A maximal tree First part: showing we can actually construct such a tree: Take a complete binary tree with 2h+1 levels. Color the root black, the second level red, the third level black, and so on. Number of internal nodes: 2^(2h) - 1 Notice that is a valid RB tree (with black height h): Properties 1, 2 & 4 immediately hold. 3 - The number of levels is odd, and we colored the first level black, then the last level (leaves) is black too. 5 - All paths have alternating red & black nodes, and have the same length. black red black......

This tree is indeed maximal Claim: Any RB tree with black height h has at most 2h levels (ignoring the leaves). Proof: What is the no. of nodes in some path from a root to a leaf: All paths contain same no. of black nodes, h in our case. Including the root, we have h+1 black nodes. There must be at most h red nodes by property 4, therefore the path has 2h+1 nodes, or 2h if we ignore the leaf. Remark: A binary tree with 2h levels contains at most 2^(2h)-1. This happens when the tree is complete. Answer: An RB tree with maximal height h can have at most 2^(2h)-1 internal nodes.

T3 q.2 - second part Question: What is the minimal number of internal nodes of an RB tree with black height h. Claim: There cannot be any red nodes in the minimal RB tree. Proof: Suppose there is a red node, x. It must have two black sons.

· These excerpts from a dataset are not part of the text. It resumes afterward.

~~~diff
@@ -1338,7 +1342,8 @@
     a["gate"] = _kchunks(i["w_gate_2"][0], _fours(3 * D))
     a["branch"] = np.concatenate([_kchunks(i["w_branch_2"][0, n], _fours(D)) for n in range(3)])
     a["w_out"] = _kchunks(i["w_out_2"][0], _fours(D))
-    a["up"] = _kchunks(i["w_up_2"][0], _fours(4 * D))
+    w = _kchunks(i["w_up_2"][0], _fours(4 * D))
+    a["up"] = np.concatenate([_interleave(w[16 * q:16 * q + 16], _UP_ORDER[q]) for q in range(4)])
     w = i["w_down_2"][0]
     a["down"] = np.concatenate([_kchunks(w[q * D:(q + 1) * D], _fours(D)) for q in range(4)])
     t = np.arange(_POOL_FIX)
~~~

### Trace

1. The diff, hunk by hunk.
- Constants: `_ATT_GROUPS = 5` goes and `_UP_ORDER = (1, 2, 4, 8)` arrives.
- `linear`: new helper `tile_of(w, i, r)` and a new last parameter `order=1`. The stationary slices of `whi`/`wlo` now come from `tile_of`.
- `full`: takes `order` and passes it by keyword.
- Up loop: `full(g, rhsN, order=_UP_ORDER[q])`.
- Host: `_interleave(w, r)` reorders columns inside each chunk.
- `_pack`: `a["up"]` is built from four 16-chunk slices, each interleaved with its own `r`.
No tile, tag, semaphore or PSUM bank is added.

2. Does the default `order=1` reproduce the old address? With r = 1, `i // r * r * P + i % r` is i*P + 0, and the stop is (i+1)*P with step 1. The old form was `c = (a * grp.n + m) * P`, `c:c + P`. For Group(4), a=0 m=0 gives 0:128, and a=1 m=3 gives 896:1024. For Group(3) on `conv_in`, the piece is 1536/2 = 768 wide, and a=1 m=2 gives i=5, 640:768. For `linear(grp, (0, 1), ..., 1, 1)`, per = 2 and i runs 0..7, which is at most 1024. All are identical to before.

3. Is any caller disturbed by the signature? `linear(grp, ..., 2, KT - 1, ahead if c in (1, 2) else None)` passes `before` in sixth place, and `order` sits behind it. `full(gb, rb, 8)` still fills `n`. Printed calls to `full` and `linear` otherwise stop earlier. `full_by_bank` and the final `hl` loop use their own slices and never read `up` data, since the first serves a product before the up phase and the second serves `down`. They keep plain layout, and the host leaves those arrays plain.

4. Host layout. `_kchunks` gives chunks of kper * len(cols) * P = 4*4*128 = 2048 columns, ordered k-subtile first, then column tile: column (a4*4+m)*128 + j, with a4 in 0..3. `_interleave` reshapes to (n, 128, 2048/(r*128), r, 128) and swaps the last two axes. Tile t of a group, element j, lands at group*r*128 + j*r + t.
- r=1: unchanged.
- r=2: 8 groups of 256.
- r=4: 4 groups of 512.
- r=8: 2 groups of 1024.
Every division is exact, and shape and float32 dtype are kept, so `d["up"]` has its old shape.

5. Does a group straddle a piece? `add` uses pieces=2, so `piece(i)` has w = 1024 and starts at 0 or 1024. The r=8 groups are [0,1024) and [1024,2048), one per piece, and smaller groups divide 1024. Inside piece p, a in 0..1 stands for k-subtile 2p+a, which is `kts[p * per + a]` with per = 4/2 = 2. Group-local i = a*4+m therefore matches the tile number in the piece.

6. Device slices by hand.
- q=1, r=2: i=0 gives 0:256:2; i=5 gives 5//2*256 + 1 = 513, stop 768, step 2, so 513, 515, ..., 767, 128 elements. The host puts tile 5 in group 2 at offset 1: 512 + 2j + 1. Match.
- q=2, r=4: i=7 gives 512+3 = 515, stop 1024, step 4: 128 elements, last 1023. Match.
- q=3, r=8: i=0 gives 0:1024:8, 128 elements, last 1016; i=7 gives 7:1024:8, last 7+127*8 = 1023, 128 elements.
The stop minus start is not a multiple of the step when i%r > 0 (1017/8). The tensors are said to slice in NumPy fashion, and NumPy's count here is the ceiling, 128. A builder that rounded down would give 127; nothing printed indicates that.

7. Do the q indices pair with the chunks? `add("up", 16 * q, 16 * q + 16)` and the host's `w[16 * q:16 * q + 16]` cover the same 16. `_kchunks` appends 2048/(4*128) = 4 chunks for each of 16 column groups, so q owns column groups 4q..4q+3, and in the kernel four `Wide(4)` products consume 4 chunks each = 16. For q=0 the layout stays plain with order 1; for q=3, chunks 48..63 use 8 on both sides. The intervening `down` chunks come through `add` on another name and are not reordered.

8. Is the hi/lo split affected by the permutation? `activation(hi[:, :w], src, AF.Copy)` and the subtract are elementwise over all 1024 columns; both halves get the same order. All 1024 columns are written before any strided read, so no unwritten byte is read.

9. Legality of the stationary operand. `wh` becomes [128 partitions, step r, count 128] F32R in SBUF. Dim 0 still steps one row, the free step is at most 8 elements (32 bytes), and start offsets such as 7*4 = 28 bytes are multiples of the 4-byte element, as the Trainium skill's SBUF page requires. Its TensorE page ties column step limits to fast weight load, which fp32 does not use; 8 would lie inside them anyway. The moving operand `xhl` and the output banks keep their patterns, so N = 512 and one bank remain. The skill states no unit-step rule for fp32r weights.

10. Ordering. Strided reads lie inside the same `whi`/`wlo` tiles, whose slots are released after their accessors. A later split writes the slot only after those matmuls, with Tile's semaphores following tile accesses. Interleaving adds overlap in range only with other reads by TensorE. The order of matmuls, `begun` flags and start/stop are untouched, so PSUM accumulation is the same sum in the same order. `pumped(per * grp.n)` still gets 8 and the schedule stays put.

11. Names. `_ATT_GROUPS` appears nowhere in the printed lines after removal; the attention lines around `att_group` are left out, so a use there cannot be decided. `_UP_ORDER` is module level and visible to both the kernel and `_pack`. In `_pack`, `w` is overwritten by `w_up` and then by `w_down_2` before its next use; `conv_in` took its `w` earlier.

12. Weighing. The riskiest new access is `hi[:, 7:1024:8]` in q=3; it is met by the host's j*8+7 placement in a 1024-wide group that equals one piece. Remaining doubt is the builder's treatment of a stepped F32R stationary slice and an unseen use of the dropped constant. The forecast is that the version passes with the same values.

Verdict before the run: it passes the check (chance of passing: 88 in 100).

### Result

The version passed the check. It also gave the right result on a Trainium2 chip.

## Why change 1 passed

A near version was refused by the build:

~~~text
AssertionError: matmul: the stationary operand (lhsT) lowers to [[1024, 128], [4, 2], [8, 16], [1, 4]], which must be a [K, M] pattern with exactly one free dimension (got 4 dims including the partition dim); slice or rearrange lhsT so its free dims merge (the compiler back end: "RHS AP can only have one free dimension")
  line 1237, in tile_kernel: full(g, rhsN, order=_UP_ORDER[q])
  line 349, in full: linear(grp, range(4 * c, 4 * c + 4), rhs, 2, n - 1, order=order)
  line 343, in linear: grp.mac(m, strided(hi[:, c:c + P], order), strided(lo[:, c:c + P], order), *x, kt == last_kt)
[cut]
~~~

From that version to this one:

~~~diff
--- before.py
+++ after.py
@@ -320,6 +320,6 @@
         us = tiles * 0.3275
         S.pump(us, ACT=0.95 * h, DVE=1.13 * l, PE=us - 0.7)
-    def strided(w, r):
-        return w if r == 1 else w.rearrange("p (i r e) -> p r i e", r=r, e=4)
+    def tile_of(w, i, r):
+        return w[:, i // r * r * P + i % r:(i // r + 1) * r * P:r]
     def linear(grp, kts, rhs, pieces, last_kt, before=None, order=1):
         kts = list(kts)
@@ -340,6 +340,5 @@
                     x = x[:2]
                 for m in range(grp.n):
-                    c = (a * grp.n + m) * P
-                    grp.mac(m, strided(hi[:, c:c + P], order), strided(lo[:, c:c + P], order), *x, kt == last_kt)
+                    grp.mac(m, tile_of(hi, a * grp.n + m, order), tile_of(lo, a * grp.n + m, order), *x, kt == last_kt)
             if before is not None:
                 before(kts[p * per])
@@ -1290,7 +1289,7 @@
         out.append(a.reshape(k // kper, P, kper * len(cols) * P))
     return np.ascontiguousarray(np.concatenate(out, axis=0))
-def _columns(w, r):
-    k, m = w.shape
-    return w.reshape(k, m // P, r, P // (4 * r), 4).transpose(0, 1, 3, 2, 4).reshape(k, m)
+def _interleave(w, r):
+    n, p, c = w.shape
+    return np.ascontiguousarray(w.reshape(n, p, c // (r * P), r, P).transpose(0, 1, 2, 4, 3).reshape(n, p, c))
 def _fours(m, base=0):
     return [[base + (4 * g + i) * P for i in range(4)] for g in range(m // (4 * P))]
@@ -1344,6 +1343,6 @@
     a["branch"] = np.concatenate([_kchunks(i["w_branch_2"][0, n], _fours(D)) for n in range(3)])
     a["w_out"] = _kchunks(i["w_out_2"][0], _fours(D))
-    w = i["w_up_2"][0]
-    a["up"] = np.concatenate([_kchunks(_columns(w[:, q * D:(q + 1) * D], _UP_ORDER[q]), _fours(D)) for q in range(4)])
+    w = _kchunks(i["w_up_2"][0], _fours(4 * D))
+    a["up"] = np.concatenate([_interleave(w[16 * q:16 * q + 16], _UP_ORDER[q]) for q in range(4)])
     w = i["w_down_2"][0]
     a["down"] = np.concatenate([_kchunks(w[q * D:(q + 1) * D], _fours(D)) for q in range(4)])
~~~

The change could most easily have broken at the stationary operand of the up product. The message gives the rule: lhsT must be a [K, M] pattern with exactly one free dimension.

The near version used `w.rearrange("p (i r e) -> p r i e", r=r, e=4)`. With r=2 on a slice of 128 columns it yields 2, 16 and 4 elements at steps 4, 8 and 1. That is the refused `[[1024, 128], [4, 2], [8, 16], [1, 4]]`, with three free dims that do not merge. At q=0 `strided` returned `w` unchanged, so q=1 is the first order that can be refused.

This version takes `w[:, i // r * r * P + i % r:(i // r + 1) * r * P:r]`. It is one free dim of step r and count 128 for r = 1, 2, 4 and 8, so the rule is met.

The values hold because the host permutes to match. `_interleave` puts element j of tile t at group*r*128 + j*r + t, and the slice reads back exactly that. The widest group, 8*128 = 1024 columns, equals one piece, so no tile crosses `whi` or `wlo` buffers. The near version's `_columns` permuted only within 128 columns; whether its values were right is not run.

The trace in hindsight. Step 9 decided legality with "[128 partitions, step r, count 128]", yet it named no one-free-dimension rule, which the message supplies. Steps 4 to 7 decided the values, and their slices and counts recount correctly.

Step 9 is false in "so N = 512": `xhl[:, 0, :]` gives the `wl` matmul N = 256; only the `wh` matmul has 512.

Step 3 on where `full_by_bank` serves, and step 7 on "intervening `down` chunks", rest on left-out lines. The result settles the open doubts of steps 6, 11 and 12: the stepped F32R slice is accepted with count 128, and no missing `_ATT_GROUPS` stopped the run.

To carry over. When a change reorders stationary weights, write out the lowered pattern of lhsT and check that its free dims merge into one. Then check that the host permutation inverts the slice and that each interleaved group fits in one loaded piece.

We can delete x and one of its sub-trees, T1, and connect x’s father to the other sub-tree, T2. The only property we need to check is 5 - but for any path in T1 there is a path with the same number of nodes it T2. So property 5 holds. Therefore the original tree wasn’t minimal.

T3 q.2 - second part (continued) Claim: An RB tree with no red nodes must be a complete binary tree. Proof: Consider only the internal nodes. If this tree is not complete, there are missing nodes at the last level. Then there is a node with two paths to a leaf, with different lengths. Since all nodes are black, this violates property 5. Answer: There is a single RB tree of black height h with minimal no. of internal nodes. It has 2^h - 1 internal nodes.